Check every line of the entries below for "False", and copy the lines that have it.

____ RECORDED DATA

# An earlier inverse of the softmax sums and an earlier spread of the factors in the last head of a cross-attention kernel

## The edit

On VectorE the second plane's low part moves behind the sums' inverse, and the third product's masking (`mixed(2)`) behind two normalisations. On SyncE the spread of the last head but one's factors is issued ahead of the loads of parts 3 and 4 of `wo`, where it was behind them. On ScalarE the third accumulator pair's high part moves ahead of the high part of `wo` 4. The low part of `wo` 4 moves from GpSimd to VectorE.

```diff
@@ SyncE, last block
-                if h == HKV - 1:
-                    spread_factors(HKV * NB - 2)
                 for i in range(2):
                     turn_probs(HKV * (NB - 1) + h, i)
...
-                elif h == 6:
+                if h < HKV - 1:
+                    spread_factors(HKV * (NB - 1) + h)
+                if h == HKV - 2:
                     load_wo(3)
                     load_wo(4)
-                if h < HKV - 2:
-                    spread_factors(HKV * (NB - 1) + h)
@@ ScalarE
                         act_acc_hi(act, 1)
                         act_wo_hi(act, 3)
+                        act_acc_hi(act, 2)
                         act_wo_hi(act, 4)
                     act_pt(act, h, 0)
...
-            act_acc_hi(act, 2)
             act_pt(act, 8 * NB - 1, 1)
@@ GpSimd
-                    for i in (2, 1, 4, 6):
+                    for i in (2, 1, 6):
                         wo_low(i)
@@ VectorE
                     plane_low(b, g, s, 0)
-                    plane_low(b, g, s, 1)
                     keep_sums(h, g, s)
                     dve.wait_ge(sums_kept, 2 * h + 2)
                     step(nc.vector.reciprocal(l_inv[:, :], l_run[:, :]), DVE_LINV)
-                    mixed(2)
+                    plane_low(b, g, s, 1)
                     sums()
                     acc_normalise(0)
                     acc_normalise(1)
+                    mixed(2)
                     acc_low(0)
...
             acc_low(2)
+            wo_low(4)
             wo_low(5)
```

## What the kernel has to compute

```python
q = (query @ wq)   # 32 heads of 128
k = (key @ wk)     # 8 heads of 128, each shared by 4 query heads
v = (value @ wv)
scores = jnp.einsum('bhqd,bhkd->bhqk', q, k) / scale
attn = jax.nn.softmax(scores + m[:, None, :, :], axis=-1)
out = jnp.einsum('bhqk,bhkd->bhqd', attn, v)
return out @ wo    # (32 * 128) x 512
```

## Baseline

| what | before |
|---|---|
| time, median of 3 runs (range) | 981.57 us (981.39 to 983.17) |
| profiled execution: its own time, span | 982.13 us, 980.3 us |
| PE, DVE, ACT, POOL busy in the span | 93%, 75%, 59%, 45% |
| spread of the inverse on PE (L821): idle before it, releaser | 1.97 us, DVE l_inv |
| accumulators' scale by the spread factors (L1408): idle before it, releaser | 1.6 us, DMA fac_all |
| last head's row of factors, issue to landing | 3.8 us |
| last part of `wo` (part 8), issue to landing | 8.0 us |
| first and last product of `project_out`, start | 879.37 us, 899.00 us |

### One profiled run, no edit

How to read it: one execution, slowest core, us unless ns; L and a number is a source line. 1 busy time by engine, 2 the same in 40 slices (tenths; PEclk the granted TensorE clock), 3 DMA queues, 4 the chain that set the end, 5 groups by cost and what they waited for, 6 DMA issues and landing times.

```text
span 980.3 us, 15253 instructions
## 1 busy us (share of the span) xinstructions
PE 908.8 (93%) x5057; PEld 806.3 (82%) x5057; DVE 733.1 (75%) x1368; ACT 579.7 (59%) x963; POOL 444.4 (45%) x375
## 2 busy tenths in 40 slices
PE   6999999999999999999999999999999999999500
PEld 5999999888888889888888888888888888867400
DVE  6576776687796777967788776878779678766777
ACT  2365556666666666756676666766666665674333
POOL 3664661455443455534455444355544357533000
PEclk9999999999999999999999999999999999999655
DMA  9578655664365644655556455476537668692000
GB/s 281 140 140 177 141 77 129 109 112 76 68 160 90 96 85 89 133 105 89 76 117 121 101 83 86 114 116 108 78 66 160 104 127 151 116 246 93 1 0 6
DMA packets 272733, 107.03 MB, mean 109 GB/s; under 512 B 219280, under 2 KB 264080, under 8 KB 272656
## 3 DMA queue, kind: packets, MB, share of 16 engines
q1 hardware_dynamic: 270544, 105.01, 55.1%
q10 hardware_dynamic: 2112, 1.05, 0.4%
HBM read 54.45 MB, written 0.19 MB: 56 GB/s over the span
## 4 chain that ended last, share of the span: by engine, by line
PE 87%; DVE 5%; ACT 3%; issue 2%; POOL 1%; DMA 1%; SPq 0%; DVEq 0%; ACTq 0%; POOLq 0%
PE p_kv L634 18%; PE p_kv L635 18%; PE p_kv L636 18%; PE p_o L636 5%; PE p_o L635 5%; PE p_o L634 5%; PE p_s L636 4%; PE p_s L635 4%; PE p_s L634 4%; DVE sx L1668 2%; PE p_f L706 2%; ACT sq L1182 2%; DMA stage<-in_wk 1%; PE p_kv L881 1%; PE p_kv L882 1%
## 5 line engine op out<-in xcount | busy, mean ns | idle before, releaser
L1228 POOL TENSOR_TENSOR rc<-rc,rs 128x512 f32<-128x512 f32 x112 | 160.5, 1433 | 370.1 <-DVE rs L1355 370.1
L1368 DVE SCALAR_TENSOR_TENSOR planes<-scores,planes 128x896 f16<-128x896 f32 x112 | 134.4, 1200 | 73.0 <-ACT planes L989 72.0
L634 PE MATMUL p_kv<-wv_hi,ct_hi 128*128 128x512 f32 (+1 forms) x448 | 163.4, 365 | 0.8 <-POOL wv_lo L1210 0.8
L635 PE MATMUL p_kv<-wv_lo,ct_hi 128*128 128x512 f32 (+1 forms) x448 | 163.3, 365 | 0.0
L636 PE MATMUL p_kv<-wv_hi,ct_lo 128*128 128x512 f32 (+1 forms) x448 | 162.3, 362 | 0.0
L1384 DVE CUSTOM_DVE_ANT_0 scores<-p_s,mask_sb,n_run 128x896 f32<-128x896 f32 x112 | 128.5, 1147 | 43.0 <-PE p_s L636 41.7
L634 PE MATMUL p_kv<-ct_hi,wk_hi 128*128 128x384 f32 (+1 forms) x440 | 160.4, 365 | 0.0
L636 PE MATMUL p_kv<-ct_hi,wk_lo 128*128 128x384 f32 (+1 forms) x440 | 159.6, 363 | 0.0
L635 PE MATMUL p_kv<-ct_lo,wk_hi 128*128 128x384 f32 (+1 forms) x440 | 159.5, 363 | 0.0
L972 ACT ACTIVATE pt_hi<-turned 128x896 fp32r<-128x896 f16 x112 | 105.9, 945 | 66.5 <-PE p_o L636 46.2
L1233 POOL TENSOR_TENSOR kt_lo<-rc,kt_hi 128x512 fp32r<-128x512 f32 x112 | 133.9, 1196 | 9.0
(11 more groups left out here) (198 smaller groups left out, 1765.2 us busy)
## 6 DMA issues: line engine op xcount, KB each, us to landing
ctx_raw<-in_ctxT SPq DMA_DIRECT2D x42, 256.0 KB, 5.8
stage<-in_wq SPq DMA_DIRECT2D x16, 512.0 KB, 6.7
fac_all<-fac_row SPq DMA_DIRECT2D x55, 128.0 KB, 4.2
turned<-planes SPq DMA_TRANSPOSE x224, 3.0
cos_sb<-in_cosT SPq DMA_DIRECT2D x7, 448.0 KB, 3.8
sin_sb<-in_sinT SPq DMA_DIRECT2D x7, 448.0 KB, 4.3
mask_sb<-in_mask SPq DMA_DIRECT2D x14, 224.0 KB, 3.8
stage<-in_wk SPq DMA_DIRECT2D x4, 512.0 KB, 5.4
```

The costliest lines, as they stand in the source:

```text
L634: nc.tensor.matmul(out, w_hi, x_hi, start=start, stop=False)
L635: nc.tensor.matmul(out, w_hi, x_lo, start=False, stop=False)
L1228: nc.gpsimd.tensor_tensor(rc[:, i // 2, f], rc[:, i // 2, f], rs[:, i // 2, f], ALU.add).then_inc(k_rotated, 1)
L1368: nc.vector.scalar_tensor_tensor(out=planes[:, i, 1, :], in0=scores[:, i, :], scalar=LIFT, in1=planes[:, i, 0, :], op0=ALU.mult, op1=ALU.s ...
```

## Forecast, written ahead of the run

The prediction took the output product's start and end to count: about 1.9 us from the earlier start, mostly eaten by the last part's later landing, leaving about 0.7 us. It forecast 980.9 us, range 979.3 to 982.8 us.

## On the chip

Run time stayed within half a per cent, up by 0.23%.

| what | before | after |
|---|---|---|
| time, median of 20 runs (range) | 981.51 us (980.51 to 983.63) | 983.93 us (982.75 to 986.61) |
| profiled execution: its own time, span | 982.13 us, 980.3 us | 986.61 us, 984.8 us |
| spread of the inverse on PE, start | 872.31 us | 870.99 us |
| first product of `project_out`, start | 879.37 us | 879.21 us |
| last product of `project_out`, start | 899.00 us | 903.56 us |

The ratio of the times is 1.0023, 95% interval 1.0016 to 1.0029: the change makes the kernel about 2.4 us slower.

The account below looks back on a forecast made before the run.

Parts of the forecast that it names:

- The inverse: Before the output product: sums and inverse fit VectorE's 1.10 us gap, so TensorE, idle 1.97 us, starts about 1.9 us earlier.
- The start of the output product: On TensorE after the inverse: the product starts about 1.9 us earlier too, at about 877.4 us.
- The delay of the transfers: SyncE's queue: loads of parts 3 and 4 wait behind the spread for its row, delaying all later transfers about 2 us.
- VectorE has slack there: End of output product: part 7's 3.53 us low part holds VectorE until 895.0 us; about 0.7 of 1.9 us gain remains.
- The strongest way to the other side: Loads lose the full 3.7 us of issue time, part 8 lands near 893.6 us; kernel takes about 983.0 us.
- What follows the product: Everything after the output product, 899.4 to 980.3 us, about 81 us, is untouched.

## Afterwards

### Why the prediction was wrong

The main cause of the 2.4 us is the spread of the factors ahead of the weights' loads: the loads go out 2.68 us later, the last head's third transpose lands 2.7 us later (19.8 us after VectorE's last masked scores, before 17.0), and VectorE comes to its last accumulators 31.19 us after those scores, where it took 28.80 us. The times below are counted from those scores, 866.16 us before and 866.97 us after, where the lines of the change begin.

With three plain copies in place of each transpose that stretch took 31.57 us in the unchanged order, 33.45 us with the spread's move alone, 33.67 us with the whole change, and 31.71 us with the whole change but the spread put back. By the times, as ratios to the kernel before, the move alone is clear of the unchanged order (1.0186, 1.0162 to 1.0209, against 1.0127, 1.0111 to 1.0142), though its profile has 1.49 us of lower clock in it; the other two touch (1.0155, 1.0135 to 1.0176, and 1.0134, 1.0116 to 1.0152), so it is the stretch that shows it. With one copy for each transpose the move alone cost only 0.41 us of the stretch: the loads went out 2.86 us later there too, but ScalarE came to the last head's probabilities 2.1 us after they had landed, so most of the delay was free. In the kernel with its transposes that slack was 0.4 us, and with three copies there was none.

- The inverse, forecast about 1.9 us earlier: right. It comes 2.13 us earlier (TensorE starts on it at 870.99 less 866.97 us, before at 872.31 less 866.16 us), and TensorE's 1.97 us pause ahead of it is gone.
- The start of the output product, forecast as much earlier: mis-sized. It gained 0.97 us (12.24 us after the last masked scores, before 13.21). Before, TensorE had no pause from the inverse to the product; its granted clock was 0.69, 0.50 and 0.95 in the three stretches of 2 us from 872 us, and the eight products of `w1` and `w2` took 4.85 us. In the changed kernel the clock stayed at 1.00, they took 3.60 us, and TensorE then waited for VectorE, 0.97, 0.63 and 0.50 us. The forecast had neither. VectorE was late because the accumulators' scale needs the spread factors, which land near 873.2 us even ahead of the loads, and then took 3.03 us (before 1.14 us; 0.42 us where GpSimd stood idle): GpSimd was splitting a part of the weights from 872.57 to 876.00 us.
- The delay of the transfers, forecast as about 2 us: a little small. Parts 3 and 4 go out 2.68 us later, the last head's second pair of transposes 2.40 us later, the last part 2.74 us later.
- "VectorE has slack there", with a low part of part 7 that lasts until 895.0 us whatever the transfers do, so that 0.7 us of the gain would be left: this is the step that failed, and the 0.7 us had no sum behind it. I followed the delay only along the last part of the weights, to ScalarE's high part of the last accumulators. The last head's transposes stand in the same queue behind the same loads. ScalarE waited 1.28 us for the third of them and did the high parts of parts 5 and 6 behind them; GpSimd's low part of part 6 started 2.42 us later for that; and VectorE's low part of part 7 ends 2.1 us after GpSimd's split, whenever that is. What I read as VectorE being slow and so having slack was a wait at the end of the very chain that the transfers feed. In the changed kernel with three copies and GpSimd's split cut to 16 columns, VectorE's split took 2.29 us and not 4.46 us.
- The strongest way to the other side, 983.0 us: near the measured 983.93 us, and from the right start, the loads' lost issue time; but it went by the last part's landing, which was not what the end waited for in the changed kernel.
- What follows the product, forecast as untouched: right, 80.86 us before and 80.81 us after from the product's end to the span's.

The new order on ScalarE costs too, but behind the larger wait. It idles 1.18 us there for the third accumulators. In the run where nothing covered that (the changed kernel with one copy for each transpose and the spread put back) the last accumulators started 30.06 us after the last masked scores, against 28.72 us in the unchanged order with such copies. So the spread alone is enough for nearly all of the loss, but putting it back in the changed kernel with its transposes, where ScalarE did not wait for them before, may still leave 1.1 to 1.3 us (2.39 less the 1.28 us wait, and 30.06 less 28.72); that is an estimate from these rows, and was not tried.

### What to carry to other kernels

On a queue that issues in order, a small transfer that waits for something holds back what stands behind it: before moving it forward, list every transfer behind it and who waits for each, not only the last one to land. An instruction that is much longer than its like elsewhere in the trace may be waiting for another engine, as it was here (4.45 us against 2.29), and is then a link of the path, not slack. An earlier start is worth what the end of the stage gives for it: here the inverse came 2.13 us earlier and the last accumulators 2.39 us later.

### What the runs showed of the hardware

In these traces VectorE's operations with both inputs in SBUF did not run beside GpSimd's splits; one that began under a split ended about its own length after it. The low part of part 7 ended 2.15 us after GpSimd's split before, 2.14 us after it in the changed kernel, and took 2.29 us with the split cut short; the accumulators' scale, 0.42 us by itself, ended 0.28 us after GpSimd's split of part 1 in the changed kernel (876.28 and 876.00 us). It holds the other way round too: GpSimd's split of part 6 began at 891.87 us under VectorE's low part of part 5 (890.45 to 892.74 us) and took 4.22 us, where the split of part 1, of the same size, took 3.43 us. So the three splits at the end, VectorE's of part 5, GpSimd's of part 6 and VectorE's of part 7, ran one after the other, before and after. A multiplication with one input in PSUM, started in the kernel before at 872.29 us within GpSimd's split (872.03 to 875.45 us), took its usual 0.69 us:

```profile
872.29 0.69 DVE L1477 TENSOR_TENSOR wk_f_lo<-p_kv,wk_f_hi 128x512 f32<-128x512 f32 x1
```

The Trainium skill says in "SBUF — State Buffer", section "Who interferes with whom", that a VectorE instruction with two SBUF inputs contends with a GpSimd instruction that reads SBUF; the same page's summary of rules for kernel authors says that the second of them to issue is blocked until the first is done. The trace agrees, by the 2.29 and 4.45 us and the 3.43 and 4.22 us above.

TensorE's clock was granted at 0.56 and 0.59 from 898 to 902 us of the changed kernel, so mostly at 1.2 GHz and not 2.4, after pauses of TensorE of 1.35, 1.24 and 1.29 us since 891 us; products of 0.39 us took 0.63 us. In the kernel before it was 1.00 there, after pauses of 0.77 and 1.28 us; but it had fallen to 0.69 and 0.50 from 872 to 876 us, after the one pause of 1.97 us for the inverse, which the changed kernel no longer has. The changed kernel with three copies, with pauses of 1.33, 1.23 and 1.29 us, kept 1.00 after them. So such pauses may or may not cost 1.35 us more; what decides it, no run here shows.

________

## REPLY TO THE EXERCISE:
L634: nc.tensor.matmul(out, w_hi, x_hi, start=start, stop=False)
L635: nc.tensor.matmul(out, w_hi, x_lo, start=False, stop=False)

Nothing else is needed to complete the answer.